El arte urbano en España: entre el auge y la precariedad.
- Sake Ink
- 18 jun
- 3 Min. de lectura
En los últimos años, el arte urbano vive su época dorada en España. Hay festivales por todo el país, muros que antes estaban vacíos ahora rebosan de color y formas, y cada vez más ayuntamientos y entidades apuestan por proyectos relacionados con el muralismo o el arte urbano como medio vehicular/cultural. Desde fuera, todo parece un escenario ideal. Y, en parte, lo es: quienes antes lo teníamos como hobbie, hoy día es nuestro trabajo. Hay algo casi poético en esa transformación. El arte urbano ha encontrado un hueco en lo institucional, en la sociedad, y eso, sin duda, ha abierto muchas puertas.
Pero no todo lo que brilla es oro.
Desde dentro, empieza a sentirse un ruido incómodo. Aunque hay más oportunidades, también hay más precariedad disfrazada de oportunidad. Festivales en los que se prioriza la imagen del evento por encima de la dignidad del artista.

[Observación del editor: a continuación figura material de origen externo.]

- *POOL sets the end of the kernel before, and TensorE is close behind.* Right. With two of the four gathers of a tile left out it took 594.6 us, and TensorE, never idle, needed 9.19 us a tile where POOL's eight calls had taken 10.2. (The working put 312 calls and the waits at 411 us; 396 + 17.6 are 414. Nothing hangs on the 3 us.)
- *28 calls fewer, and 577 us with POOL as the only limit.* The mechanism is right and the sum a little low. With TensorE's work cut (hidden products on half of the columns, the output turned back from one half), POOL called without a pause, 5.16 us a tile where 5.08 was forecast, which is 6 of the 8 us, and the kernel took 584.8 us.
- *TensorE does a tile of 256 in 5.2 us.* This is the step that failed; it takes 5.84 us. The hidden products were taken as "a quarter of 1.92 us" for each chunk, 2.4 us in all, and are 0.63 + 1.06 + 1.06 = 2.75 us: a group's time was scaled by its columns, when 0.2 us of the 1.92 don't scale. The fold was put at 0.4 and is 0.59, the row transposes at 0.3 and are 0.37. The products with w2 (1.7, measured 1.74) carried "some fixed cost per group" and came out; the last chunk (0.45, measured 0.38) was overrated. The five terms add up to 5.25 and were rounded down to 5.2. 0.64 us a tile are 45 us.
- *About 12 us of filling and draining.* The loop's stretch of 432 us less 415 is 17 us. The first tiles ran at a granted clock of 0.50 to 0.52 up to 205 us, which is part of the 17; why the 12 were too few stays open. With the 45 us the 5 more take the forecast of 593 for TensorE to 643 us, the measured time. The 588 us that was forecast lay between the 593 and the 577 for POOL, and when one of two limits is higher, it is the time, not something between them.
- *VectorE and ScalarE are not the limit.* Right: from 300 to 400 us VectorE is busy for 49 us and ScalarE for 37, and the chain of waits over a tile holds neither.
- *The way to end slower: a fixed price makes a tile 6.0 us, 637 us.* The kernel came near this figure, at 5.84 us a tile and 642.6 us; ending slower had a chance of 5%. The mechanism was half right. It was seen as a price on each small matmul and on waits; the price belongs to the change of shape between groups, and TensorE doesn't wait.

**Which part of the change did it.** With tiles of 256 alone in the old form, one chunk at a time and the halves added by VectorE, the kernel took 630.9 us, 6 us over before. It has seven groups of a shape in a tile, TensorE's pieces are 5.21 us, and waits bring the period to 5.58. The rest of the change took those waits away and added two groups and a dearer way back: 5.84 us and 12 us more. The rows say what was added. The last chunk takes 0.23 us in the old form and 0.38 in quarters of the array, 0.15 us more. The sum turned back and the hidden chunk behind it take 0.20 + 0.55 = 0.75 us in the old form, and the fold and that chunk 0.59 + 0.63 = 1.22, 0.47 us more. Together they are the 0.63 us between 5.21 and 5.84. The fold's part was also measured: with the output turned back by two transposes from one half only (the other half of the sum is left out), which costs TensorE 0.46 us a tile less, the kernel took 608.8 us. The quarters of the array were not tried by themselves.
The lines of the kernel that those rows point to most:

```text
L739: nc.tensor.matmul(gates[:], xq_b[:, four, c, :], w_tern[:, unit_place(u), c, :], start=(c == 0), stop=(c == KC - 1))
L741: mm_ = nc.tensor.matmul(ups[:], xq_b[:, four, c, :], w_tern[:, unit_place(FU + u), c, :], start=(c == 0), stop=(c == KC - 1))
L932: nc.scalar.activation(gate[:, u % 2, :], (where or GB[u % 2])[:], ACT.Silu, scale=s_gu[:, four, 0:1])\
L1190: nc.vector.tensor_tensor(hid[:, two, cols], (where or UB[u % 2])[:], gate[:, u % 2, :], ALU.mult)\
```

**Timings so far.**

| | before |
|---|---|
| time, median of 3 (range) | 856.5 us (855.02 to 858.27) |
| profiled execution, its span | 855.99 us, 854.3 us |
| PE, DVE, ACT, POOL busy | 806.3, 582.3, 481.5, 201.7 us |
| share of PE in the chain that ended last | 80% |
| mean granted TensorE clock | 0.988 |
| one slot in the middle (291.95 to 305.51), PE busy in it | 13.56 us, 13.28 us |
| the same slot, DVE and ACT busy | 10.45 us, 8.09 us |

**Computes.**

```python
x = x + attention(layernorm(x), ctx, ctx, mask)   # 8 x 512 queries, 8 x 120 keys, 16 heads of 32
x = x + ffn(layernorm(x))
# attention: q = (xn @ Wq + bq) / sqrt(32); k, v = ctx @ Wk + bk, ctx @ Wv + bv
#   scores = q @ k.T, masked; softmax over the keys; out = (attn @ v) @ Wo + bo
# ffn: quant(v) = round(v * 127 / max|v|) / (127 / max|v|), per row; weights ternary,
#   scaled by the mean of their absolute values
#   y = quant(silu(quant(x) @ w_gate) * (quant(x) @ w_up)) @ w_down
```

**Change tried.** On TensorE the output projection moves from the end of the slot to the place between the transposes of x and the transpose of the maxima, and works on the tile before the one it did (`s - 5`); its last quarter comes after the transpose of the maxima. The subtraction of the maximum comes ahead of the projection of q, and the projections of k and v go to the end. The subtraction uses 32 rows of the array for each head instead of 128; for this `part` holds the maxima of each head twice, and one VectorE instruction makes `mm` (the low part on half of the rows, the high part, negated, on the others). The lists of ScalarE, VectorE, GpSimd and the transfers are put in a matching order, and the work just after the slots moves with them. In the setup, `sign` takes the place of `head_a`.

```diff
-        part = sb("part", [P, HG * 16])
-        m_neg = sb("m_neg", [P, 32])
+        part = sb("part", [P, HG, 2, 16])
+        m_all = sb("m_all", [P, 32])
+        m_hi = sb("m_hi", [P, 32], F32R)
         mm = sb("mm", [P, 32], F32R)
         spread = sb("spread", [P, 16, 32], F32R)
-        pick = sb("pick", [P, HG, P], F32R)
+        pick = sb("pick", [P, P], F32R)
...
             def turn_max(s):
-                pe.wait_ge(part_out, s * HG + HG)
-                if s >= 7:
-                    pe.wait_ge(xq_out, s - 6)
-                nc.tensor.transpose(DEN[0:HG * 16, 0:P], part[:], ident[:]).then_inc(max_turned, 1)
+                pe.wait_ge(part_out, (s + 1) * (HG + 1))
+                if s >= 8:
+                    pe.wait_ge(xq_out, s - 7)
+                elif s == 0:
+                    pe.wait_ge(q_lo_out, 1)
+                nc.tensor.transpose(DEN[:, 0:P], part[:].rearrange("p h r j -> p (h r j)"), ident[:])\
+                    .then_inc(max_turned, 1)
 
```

Murales que se venden como “intervenciones artísticas” pero que no respetan ni el contexto del lugar ni a quienes lo habitan, y sobre todo, una alarmante costumbre: la de no pagar al artista, o la de pagar más a quien gestiona o produce el evento que a quien se sube a pintar el muro, que es, al final, quien da sentido a todo, quien ejecuta y quien trabaja.
A menudo vemos convocatorias para artistas urbanos donde o no se paga directamente, o la cantidad que recibe el artista en concepto de desarrollo de obra es irrisoria.
Con esto no se quiere decir que no sean legitimas, pero quizá no justas. Recordamos que la mayoría de los proyectos que se ofrecen tienen financiación institucional, con lo que siempre se puede encontrar un camino para unos sueldos mas justos para los artistas, y no que se den situaciones como por ejemplo, que se pague más por el escenario del cierre del evento, o por las grúas o andamiajes, que por el propio caché del artista.
Por otro lado, estos festivales sirven de escaparate al artista, son oportunidades para crear su portfolio y para posicionarse en la escena del arte urbano, por lo que aunque las condiciones no sean las más adecuadas, hay una dualidad que hace que todos los artistas urbanos, en algún momento, acepten la precariedad en pro de la visibilidad, asistiendo a la multitud de festivales que hoy día hay, pero este modelo, basado en la cantidad más que en la calidad, empieza a pasar factura.
Porque aparte de la precariedad que en muchos eventos se ve, existe la tendencia de pintar por pintar, todo es valido sin importar mas allá del redito del propio proyecto.
En este sentido, se ven pueblos llenos de murales que no dialogan entre sí, que no cuentan nada del lugar, que no mejoran ni la estética ni la vida de quienes lo habitan, donde más que una aportación artística, es una imposición. El espacio público no es una galería de arte al aire libre para usar sin cuidado, sin respeto y sin relación a quienes a diario ‘lo consumen’. Es un espacio compartido, con memoria, con historia, con necesidades. Y si no se respeta, lo que podría ser una herramienta poderosa de transformación, se convierte en simple ruido visual, en algo impuesto.
Lo que me pregunto es: ¿estamos construyendo algo duradero que se consolide en el tiempo como una forma más de expresión contemporánea, o solo llenando paredes? ¿Estamos dando valor real al arte urbano o solo alimentando un circuito donde el artista es lo menos importante?
Como muralista profesionalizado, celebro este momento que vivimos, pero también siento la necesidad de cuestionar y de invitar al debate. Porque si no cuidamos lo que estamos construyendo, puede que esta etapa que parecía tan prometedora acabe siendo solo una moda más. Y el arte urbano, al menos el que yo defiendo, no es una moda: es nuestra manera de vivir, es nuestra vida.